Joe Gibson pays a most satisfactory visit to lawyer Grimstone's office.

John Waddington-Feather continues his gripping story concerning the fortunes and misfortunes of a Yorkshire mill-owning family.

The day Joe joined this dismal line he stood grim-faced and embarrassed. He'd worked himself into a lather and was spoiling for a fight before he even set foot in the place. Whenever his wife or John spoke to him, he answered only in curt monosyllables. Mary was dreading this visit. So was Joe in a very different way. She kept glancing nervously sideways at him the more they shuffled up the queue to the front.

When she saw him come through the door, one of the typists looked up and stared. She giggled and nudged the girl in front with a ruler, and she in turn looked round up to stare at Joe. That didn't help at all. Joe glared silly women back to work and turned his full scowl on the counter clerk, who began to pick at his wart.

"Mrs Gibson," he called softly, when their turn came, but it was Joe who went forward to the counter. The clerk lit a cigarette and smiled weakly.

"Ah've come about t'allowance for John Greenwood," said Joe bluntly. "Ah want it stoppin'."

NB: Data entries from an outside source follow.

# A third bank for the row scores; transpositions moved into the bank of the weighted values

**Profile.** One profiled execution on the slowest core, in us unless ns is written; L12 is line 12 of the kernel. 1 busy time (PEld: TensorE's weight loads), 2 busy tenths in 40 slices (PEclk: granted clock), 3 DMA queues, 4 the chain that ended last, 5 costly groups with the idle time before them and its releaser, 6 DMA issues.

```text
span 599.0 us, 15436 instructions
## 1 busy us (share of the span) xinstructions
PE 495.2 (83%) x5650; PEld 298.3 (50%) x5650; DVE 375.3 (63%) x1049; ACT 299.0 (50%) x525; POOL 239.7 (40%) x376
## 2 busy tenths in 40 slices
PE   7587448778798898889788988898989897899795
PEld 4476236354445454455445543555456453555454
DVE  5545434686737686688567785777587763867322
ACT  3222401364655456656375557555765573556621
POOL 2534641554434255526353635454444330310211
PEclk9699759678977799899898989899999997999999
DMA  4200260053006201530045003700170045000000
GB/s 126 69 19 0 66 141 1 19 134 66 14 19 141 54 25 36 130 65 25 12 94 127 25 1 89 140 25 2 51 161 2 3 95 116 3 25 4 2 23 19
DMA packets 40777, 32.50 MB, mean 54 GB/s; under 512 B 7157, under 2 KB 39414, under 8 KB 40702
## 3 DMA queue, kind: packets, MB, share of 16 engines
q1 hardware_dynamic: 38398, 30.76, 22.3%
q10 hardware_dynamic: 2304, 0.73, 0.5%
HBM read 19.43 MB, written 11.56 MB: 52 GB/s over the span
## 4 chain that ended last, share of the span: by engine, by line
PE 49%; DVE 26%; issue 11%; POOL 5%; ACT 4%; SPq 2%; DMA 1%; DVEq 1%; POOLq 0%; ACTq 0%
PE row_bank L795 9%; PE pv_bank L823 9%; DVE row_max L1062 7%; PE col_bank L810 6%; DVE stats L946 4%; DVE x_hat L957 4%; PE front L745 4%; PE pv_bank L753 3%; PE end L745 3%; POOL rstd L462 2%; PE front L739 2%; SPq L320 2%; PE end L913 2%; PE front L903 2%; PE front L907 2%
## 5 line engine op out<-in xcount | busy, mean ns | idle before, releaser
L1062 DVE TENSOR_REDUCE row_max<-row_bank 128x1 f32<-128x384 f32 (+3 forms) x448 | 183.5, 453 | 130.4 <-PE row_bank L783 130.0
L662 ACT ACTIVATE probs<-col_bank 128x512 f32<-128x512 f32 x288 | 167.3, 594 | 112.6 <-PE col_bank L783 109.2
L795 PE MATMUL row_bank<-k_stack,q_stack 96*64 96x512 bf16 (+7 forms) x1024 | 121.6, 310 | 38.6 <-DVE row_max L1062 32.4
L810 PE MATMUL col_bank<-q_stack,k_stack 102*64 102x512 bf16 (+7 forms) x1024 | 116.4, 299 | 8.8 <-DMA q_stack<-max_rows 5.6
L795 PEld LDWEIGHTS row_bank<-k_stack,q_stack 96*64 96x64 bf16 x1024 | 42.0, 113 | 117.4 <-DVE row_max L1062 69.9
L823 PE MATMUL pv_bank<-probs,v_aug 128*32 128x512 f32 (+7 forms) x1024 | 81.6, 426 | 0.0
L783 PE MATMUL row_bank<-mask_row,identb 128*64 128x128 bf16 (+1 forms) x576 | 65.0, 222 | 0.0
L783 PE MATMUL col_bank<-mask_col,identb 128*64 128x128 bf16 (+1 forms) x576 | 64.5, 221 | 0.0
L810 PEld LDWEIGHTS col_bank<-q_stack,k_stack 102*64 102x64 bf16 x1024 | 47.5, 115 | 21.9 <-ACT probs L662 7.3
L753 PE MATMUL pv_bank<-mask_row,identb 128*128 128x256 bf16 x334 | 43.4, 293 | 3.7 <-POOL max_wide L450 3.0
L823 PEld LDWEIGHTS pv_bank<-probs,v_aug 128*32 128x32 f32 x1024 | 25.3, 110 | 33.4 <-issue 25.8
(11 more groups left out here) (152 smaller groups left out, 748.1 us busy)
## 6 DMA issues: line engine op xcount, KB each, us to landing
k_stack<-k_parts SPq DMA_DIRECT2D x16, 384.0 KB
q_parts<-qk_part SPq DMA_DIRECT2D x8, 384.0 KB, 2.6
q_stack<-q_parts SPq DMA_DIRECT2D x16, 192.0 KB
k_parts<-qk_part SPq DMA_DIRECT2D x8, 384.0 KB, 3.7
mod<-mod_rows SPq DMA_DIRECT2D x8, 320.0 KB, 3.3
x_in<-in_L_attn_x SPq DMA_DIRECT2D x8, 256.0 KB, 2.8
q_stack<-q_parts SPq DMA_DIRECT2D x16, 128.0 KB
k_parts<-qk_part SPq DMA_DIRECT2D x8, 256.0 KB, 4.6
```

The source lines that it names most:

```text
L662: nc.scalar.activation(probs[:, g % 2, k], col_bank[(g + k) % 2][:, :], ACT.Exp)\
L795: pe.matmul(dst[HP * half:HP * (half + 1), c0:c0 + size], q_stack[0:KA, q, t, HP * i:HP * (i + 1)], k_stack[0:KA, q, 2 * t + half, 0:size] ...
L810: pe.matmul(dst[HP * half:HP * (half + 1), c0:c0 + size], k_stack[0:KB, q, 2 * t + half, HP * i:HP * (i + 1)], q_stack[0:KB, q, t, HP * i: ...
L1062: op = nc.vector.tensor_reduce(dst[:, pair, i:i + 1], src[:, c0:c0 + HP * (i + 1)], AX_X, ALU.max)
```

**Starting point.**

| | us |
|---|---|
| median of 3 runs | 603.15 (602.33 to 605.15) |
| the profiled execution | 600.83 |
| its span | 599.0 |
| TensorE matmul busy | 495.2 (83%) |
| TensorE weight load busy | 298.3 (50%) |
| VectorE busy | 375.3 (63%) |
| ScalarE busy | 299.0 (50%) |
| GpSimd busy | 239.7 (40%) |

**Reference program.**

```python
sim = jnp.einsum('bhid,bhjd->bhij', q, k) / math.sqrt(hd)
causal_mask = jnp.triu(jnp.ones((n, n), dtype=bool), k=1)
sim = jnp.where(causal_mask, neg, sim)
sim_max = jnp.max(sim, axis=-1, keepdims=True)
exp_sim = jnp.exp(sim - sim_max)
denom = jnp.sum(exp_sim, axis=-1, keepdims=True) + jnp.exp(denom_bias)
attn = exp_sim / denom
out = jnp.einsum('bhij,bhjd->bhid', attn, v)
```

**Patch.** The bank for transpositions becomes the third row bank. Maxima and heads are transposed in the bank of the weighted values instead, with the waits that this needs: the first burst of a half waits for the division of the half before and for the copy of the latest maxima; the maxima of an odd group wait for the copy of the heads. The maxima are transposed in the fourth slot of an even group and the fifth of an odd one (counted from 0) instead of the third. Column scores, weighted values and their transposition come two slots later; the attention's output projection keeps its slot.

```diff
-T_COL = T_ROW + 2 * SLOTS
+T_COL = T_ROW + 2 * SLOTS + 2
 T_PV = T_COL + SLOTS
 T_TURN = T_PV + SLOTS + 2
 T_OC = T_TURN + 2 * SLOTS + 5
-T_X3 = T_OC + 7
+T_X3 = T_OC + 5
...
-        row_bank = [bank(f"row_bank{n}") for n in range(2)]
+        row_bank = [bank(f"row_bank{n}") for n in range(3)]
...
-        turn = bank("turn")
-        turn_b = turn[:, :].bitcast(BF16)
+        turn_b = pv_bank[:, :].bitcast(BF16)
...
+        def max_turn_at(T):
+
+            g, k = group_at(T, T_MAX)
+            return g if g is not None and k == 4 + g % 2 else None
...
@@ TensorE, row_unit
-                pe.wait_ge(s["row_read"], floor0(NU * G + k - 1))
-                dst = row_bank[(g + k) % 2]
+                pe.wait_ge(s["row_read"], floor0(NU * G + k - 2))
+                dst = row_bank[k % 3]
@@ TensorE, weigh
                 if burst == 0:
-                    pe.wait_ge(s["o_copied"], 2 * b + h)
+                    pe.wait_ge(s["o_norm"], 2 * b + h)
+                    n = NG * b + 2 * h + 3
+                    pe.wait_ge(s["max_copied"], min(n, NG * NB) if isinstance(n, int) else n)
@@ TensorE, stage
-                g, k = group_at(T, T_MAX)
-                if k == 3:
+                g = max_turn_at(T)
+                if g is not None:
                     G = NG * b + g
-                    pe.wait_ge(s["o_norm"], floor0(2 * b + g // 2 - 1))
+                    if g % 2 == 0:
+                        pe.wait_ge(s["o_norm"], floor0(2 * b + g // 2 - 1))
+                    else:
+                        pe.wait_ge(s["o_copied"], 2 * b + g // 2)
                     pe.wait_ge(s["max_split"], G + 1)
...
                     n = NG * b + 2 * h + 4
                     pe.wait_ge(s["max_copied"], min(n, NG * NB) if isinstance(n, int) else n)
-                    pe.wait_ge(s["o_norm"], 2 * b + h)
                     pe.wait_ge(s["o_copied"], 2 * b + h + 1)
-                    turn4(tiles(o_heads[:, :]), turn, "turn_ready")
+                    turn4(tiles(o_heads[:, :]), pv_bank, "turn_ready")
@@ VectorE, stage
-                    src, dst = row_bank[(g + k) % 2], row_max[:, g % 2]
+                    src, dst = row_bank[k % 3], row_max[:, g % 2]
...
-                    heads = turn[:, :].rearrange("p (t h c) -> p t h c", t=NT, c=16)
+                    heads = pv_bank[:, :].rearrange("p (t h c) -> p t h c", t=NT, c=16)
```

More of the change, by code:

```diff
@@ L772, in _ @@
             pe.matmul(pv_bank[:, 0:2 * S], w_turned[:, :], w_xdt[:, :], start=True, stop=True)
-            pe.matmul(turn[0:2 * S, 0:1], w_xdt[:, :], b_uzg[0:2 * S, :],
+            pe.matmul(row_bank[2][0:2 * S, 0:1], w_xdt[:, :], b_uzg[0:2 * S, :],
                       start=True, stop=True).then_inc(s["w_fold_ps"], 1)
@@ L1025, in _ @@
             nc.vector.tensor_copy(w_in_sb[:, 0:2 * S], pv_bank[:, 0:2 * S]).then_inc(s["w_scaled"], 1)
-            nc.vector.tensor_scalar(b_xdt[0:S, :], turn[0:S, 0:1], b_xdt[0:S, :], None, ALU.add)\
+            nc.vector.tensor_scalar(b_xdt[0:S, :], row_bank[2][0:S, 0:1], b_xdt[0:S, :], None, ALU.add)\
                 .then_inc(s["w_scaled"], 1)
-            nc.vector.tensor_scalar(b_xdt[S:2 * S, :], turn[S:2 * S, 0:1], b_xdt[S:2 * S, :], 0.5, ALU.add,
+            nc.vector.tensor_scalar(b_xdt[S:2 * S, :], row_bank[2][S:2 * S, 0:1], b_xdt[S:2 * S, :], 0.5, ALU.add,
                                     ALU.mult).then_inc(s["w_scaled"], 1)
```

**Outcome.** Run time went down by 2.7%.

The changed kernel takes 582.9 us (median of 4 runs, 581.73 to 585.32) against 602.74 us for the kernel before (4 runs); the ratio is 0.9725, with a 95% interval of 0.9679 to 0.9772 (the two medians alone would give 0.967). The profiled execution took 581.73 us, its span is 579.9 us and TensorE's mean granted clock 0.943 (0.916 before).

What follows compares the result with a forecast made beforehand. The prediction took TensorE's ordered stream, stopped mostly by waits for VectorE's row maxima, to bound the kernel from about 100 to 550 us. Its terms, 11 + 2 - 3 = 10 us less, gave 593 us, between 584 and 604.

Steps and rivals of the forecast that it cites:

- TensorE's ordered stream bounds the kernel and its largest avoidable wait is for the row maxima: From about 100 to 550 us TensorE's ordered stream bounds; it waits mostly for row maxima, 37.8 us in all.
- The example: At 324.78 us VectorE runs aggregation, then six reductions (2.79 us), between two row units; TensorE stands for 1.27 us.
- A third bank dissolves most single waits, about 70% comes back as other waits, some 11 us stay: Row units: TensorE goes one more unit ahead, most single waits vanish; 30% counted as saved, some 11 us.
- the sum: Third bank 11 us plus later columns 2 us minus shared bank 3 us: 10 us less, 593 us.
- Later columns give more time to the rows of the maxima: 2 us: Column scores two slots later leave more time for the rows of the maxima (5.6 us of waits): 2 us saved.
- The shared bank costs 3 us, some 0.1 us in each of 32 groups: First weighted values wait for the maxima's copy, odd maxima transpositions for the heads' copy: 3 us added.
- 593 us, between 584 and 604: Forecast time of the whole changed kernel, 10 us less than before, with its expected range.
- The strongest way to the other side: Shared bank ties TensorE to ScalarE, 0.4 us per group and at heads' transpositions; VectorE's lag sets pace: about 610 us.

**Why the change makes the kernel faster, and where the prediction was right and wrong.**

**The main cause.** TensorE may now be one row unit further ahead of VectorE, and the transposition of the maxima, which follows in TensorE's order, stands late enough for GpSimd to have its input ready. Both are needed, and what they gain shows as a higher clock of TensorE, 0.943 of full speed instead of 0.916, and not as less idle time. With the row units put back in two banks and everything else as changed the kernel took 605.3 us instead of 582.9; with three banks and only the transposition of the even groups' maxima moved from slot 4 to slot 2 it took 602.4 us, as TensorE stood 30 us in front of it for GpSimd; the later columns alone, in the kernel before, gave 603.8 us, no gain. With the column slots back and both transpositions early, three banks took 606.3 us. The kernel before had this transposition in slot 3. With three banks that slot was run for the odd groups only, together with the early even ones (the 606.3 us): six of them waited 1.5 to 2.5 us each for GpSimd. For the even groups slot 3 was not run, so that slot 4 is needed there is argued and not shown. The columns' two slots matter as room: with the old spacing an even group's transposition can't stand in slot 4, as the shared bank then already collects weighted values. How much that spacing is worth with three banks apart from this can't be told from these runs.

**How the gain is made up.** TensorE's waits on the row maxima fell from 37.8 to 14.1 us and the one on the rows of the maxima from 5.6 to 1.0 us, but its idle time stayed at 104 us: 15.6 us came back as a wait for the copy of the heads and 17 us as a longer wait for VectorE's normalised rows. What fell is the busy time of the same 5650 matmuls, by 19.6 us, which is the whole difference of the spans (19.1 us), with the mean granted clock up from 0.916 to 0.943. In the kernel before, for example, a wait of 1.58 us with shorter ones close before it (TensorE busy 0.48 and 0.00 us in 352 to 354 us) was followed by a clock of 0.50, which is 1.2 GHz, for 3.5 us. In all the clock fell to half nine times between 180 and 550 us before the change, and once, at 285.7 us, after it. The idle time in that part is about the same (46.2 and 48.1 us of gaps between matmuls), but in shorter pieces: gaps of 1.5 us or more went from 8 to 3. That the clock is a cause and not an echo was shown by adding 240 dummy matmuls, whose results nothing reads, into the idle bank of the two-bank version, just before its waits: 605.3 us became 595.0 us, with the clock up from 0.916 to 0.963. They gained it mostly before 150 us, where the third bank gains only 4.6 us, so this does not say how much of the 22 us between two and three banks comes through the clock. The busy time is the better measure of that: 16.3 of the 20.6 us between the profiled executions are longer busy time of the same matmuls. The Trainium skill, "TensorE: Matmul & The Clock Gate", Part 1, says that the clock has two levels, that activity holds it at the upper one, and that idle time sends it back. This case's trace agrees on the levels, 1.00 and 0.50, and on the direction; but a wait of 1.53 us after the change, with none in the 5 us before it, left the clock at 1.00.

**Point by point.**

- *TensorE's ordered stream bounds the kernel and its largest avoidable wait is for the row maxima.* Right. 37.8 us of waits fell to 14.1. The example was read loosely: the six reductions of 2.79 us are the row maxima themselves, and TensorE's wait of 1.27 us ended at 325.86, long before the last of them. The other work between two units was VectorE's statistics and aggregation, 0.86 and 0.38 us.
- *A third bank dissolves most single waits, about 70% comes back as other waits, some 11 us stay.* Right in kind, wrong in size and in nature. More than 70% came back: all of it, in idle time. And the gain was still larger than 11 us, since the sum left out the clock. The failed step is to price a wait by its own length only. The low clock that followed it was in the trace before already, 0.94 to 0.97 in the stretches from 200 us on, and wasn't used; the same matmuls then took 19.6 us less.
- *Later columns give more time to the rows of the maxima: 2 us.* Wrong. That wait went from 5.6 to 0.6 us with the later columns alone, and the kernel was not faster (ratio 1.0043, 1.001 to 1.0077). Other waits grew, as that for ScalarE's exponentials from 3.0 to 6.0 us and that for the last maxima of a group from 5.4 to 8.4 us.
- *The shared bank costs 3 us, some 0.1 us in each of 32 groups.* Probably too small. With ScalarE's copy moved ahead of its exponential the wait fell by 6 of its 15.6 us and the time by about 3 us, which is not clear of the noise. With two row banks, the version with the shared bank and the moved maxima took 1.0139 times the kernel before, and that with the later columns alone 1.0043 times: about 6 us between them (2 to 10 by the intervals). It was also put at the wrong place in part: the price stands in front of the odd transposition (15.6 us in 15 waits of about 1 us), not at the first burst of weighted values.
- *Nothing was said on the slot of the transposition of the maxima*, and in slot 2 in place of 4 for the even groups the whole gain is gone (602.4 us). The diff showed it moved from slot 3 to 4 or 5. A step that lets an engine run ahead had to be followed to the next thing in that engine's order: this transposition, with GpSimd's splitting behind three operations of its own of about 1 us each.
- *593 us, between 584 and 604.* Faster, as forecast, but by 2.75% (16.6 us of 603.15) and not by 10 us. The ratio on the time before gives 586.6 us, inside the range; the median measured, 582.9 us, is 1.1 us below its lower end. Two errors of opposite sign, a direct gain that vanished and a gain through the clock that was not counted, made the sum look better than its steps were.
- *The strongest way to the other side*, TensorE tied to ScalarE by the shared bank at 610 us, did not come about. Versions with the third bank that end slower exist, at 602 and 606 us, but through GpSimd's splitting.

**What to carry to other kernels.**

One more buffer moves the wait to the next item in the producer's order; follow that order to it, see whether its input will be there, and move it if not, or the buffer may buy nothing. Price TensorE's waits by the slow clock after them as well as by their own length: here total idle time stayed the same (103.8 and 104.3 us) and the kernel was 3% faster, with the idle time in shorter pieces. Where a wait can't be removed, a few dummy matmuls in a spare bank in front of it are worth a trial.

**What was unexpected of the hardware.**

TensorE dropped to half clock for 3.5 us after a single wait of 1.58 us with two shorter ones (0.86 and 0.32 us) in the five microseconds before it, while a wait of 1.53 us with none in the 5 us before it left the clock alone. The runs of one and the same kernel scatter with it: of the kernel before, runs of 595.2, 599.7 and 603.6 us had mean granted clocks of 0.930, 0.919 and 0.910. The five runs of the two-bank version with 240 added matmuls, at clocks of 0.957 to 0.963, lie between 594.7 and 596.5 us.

"Stopping!" echoed the clerk.

"Aye. Stoppin', " Joe said firmly.

The clerk looked nonplussed and took out his fag, flicked off the ash, then plugged it back into the corner of his mouth. His watery eyes wandered to the ceiling and the cobwebs there before coming back to Joe, who gave him such a foul look, the clerk inadvertently inhaled and went into it a fit of coughing.

When he'd done, he leaned forward and said hoarsely, "I'm afraid you'll have to see Mr Grimstone if you want it stopping. He's very busy at present, and you'll have to make an appointment. Could you come back in about an hour? He may be free to see you then, Mr Gibson."

"Come back! After we've stood 'ere all bloody morning!" bellowed Joe. " Like hell Ah will! Grimstone sees me now or not at all. Thee tell him Ah want to see him right now, an' that Ah want John's allowance stopped!"

Joe brought down his great fist on the counter with a thump that made the clerk jump back.

The silence became more intense than ever, as the clerk closed his ledger and shot out. They heard him pitter-pattering up the stairs and after what seemed ages, he minced back. His wart was bleeding badly and he dabbed it with his handkerchief as he bobbed round the door.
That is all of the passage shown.